“Some one going out! Who can it be at this hour of the night? ’Tis nearly twelve!”
“Quite twelve, I should think,” answered Lora. “That game of lansquenet kept us so long. It was half-past eleven, before we were through with it. Who should be going abroad so late, I wonder?”
Both maidens stood in the embayment of the window—endeavouring, with their glances, to penetrate the darkness outside.
The attempt would have been vain, had the obscurity continued; but, just then, a vivid flash of lightning, shooting athwart the sky, illuminated the lawn; and the park became visible to the utmost limit of its palings.
The window of Marion’s bedchamber opened upon the avenue leading out to the west. Near a spot—to her suggestive of pleasant memories—she now beheld, by the blaze of the electric brand, a sight that added to her uneasiness.

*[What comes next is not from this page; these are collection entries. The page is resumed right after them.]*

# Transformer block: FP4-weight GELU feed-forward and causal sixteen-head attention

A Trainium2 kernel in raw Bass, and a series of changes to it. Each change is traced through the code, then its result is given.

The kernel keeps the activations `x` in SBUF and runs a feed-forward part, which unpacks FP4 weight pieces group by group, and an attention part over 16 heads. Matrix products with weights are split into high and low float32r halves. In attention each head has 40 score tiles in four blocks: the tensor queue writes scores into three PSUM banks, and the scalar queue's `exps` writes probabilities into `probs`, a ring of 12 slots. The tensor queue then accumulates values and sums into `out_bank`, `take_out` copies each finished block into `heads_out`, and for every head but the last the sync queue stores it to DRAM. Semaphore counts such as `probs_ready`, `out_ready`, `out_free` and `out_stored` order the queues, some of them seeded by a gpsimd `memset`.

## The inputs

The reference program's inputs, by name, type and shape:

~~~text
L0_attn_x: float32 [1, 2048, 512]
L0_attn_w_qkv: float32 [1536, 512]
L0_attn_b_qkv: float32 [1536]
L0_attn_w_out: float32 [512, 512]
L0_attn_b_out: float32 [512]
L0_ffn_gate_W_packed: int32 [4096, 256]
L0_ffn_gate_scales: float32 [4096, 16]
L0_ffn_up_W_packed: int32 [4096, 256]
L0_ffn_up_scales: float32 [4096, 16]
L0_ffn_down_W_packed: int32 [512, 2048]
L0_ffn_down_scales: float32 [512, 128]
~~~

Two horsemen, both heavily cloaked, were riding down the avenue—their backs turned towards the house, as if they had just taken their departure from it. They looked not round. Had they done so at that instant, they might have beheld a tableau capable of attracting them back.
In a wide-bayed window, whose low sill and slight mullions scarce offered concealment to their forms, were two beautiful maidens—lovely virgins—robed in the negligent costume of night—their heads close together, and their nude arms mutually encircling one another’s shoulders, white as the chemisettes draped carelessly over them.
Only for an instant was this provoking tableau exhibited. Sudden as the recession of a dissolving view, or like a picture falling back out of its frame, did it disappear from the sight—leaving in its place only the blank vitreous sheen of the casement.
Abashed by that unexpected exposure—though it was only to the eye of heaven—the chaste maidens had simultaneously receded from the window, before the rude glare that startled them ceased to flicker against the glass.
Sudden, as was their retreating movement, previous to making it, they had recognised the two-cloaked horsemen, who were holding their way along the avenue.